Mientras, el gran elefante en la habitación del rural sigue siendo la dependencia económica. En el conjunto del Estado solo 3 de cada 10 explotaciones tienen una mujer al mando, un raquítico 3,6% de las mujeres son cotitulares de la explotación que tienen con su pareja (a pesar de que la mayoría de ellas colaboran en la explotación), y apenas 1 de cada 21 personas son mujeres presidentas en las cooperativas agrarias. Y lo peor: menos de la mitad de las agricultoras cotizan por su trabajo y otras son dadas de alta apenas los últimos años previos a su jubilación. Carecer de autonomía económica se convierte, pues, en una poderosa tela de araña que envuelve a las mujeres que nunca han trabajado fuera de las explotaciones familiares mientras cuidan de pequeños y mayores que a su vez, dependen de ellas. No solo eso, una no se puede ir de un día para otro con veinte vacas a las que ordeñar al día siguiente. Son los animales, son los hijos, son los padres o los suegros con los que a veces se comparte casa o hacienda y entornos en donde familias enteras se conocen. En este contexto, separarse puede suponer una heroicidad que acabe con enfrentamientos familiares o vecinales, y un éxodo involuntario de la mujer hacia otro lugar.

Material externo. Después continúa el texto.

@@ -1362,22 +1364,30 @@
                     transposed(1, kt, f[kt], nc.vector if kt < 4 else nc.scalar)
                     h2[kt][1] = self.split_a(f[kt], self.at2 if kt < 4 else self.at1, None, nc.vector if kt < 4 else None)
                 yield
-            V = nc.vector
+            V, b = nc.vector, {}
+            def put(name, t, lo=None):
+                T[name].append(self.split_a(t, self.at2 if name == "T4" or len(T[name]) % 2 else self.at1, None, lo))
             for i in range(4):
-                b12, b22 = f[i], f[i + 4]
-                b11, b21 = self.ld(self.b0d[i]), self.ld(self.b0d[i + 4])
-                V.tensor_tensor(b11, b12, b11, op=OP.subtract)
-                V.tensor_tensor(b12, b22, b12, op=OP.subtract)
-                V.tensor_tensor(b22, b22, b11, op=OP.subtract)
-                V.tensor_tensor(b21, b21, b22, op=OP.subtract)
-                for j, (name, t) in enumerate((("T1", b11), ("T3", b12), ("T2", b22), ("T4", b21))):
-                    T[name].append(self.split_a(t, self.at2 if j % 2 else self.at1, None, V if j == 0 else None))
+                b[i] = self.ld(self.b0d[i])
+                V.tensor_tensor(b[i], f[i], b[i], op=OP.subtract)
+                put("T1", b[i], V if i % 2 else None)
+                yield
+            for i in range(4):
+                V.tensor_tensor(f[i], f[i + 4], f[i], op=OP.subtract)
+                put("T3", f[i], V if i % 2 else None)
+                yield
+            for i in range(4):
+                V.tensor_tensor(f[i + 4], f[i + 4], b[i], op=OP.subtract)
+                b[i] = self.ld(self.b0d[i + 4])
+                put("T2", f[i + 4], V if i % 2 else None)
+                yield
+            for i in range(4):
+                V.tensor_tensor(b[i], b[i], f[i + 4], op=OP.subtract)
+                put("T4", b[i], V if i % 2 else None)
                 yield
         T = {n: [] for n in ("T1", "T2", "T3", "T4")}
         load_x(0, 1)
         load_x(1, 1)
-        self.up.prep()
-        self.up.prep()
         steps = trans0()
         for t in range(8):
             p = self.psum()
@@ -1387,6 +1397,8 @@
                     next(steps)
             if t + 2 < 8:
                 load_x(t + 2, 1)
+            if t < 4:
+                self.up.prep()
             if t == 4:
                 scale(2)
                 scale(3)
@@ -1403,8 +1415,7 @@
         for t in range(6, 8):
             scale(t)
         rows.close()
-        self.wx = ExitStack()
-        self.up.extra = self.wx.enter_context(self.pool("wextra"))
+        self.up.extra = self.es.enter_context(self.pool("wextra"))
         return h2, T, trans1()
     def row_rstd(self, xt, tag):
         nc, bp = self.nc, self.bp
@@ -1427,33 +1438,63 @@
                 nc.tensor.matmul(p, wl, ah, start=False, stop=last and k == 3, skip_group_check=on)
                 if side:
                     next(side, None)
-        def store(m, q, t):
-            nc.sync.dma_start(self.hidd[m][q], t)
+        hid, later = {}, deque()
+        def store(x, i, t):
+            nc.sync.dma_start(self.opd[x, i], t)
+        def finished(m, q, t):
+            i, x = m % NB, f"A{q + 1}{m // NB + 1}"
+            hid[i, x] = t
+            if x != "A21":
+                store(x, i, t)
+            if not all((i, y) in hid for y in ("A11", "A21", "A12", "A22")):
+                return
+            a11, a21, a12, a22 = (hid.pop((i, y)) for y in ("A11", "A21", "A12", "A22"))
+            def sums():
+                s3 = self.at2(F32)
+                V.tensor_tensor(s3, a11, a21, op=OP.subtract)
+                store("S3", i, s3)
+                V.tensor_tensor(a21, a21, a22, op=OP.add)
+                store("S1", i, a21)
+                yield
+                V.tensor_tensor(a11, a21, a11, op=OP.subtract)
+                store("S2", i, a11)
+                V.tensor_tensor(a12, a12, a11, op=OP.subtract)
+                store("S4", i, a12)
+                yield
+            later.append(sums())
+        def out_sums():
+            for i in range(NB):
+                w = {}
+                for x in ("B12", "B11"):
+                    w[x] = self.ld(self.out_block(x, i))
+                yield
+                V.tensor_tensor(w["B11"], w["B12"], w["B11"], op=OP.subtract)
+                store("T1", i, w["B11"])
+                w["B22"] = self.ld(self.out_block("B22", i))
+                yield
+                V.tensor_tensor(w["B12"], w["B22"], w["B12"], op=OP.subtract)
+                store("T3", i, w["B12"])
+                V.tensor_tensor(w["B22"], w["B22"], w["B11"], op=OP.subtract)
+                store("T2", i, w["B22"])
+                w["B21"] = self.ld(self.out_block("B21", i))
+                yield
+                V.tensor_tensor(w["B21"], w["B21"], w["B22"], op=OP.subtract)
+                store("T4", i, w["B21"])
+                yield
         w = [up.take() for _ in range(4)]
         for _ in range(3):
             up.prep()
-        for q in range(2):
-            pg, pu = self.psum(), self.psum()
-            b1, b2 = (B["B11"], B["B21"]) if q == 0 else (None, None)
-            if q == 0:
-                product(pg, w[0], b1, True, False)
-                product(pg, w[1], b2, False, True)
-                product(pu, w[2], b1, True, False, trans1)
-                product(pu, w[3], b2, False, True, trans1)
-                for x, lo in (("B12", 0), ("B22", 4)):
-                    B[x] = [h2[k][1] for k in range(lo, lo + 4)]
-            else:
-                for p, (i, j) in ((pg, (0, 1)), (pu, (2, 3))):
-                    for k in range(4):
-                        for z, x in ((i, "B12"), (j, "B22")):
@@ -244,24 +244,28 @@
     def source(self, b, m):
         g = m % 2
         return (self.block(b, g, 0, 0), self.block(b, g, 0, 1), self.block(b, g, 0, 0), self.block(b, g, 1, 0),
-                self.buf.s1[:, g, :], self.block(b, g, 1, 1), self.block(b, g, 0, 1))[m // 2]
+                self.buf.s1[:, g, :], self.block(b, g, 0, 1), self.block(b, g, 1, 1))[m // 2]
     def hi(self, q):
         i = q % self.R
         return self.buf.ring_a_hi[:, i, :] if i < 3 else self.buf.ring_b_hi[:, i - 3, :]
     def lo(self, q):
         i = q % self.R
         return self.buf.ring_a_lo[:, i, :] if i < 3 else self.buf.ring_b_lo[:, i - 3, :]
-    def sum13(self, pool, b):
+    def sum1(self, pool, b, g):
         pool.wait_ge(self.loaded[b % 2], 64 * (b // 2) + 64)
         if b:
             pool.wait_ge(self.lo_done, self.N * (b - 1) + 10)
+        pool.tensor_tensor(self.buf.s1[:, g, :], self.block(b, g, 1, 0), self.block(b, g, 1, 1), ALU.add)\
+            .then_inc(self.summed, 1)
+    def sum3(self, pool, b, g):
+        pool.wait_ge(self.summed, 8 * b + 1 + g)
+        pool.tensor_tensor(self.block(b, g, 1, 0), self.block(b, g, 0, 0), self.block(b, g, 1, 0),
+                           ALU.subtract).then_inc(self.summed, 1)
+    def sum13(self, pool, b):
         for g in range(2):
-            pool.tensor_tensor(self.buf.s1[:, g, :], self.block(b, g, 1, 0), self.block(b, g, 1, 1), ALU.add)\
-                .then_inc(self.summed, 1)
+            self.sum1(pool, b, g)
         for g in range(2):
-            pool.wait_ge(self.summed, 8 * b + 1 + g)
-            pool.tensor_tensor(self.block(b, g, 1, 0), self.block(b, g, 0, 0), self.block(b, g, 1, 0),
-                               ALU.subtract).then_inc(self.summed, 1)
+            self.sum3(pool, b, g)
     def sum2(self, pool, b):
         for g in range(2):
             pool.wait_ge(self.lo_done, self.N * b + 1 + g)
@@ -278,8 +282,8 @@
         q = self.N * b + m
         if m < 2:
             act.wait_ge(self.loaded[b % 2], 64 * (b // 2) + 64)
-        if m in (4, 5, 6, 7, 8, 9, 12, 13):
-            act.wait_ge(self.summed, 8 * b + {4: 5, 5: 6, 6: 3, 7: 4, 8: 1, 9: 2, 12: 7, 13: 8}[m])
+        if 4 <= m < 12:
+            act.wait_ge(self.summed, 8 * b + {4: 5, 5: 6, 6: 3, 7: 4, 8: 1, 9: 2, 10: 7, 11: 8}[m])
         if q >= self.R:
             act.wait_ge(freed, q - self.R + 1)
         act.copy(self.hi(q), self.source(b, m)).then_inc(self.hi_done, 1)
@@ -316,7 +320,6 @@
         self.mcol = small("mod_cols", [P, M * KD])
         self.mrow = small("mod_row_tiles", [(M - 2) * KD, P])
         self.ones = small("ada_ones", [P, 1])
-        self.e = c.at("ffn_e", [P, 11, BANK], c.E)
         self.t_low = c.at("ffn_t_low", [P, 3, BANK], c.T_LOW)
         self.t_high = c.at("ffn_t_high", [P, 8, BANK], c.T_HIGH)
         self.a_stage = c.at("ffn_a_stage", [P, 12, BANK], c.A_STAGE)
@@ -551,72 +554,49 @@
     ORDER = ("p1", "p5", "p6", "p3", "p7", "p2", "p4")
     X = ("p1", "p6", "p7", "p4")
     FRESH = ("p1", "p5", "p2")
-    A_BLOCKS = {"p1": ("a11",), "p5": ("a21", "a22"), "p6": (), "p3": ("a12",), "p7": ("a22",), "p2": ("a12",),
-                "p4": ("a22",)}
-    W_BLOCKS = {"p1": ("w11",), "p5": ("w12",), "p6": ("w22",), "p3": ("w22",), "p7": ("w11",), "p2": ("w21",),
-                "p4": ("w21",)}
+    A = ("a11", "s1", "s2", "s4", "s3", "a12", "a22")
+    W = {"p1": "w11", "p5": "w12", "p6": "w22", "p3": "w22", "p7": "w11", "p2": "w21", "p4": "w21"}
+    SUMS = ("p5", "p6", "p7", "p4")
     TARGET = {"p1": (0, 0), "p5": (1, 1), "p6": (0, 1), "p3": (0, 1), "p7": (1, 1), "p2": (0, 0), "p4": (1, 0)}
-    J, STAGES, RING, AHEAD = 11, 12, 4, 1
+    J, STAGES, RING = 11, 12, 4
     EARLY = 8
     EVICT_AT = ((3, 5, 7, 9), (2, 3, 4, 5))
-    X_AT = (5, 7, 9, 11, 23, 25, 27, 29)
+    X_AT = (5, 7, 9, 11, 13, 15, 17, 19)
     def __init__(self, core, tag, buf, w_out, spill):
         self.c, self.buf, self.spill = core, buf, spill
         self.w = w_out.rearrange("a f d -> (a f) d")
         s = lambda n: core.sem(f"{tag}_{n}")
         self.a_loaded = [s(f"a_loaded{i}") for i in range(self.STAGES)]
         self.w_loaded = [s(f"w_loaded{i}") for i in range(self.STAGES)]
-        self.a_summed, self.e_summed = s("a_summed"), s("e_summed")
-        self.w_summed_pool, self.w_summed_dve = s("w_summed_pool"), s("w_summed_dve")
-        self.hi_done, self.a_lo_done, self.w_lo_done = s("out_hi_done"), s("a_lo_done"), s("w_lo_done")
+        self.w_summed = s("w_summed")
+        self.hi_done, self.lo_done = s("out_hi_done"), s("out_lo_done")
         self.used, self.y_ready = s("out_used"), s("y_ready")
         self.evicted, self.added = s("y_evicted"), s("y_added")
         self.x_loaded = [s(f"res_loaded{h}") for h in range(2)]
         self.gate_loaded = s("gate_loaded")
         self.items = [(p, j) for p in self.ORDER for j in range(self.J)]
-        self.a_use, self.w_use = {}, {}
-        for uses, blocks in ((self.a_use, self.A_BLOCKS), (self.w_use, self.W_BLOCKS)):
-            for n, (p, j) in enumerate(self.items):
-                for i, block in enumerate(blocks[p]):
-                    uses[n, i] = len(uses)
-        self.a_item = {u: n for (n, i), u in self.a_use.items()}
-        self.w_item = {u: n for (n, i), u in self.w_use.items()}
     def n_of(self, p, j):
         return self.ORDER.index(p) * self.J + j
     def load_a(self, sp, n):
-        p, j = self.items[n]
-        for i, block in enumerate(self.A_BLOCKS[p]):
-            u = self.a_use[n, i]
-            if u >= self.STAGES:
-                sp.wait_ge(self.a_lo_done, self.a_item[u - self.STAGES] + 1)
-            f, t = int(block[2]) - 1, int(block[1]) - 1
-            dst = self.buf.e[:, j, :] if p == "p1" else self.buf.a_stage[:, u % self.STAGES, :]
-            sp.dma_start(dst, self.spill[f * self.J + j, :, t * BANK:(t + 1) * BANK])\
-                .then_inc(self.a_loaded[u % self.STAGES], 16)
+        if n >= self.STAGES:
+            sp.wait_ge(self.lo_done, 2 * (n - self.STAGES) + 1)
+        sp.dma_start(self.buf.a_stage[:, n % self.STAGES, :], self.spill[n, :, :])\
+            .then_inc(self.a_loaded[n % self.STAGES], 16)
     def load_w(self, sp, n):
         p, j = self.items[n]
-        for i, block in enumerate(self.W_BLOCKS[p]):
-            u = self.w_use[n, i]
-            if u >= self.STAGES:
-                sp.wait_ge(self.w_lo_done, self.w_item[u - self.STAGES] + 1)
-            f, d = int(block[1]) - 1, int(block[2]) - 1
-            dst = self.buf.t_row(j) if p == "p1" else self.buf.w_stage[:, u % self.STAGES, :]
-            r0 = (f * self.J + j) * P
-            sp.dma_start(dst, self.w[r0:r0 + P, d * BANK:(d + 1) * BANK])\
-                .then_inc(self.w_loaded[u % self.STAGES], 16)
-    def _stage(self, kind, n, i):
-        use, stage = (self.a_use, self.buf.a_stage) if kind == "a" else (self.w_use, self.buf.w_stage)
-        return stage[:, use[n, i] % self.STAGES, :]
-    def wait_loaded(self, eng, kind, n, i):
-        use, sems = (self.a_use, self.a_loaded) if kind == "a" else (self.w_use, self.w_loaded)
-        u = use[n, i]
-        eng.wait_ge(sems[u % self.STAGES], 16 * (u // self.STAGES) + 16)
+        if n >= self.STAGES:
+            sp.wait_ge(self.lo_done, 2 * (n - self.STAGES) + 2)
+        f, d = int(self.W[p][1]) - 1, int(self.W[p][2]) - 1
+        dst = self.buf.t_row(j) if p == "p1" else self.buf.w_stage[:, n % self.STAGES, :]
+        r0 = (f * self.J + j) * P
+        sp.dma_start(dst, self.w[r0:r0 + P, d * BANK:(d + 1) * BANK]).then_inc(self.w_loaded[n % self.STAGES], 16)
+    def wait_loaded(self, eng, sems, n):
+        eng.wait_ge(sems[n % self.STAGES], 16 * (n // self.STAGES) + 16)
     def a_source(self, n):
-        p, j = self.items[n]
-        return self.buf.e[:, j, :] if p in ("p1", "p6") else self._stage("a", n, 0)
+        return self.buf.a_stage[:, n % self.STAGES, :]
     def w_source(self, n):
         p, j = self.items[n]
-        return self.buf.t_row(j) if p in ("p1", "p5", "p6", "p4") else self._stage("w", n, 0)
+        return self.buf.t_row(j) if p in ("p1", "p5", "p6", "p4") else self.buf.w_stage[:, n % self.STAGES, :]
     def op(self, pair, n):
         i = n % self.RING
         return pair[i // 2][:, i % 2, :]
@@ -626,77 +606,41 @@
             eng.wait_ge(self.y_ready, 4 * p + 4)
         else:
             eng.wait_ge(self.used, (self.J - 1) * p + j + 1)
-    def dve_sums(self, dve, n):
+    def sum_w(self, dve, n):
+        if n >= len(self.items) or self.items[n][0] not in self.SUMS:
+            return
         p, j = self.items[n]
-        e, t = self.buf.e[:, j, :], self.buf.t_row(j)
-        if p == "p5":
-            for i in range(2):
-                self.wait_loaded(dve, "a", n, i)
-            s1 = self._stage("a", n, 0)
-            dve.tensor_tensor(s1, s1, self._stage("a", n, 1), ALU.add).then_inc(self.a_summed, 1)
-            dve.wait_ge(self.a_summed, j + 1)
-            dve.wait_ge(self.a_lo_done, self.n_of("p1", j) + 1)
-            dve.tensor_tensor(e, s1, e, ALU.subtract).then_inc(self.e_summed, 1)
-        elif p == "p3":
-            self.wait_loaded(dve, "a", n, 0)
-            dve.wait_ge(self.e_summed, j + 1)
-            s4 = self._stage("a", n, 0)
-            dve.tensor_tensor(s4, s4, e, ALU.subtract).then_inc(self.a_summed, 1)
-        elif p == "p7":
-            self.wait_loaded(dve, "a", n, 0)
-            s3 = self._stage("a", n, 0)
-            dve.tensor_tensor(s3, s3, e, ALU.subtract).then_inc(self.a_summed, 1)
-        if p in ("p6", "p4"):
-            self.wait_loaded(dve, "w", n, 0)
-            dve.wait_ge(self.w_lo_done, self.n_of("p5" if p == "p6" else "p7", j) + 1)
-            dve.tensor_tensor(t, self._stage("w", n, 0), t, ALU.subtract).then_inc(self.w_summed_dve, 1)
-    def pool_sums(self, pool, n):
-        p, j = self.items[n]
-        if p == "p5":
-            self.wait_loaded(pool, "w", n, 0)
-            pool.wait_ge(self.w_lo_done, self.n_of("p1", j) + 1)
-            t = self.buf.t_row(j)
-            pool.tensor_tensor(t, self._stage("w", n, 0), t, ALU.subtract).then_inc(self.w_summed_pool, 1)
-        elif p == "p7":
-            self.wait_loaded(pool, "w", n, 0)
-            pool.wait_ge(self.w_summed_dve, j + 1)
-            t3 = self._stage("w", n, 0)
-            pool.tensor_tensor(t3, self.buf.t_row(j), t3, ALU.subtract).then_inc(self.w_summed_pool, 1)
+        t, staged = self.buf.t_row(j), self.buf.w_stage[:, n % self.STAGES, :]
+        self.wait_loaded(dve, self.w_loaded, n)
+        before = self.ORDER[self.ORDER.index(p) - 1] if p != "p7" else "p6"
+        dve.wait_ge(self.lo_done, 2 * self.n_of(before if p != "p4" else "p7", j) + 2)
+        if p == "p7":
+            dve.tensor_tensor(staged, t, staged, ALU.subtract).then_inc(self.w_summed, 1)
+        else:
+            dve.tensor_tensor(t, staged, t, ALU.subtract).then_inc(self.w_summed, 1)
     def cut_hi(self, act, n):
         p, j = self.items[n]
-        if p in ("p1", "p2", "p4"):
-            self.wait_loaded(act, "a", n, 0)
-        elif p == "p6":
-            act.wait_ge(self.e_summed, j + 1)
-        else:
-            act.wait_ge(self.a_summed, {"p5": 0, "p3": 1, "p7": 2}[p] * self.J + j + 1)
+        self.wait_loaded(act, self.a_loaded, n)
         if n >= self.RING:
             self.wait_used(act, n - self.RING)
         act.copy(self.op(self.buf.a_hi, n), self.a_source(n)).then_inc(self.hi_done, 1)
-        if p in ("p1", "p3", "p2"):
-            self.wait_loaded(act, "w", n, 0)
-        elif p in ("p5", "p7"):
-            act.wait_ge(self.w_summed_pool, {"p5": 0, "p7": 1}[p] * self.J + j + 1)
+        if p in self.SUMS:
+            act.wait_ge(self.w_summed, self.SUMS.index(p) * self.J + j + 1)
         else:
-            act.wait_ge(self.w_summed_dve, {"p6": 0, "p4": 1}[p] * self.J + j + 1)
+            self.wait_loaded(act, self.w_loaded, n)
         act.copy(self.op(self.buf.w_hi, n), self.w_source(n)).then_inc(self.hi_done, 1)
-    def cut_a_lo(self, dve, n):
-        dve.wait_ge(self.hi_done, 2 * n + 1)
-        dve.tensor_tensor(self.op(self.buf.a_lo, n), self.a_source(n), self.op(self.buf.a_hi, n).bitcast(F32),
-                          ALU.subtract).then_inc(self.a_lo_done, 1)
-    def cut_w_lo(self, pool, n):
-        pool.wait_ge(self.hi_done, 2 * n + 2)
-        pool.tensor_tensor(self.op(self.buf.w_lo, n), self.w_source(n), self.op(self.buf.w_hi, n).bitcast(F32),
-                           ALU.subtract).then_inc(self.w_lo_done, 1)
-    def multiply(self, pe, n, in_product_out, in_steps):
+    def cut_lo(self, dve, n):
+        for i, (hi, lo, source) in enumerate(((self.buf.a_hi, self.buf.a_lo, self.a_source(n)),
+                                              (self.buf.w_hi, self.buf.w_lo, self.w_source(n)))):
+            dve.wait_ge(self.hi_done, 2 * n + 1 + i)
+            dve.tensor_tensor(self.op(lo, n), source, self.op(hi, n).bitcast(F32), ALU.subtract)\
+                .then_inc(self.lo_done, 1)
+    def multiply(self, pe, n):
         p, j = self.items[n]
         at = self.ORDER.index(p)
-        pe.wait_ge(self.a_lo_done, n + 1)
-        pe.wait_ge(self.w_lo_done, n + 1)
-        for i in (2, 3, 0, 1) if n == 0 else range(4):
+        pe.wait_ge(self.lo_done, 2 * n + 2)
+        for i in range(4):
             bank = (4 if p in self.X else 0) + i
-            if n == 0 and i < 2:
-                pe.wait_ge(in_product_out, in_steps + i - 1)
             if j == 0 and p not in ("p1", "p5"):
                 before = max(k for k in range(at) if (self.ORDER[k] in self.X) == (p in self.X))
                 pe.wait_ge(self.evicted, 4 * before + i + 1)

Si el rural no somos nada, pero al rural hay que atenderlo y dotarlo de una buena red de servicios públicos (pediatras, escuelas rurales con profesores de apoyo, Centros de Información a la Mujer y líneas de autobuses frecuentes) que garanticen una cierta igualdad. Muchas veces, las asociaciones de mujeres rurales son la primera línea de conexión con los servicios sociales para las mujeres maltratadas (FADEMUR tiene delegaciones en donde, directamente, se encierran con las víctimas para protegerlas). Ellas son el ejemplo del mejor activismo, ese que se profesionaliza y ayuda a mejorar directamente la vida de las mujeres. Las redes del rural siempre han funcionado como una valiosa herramienta de inclusión social y han suplido muchas carencias pero el asociacionismo no puede solo. Dicho de otro modo: si quieren que las familias jóvenes vuelvan al rural, inviertan en el rural.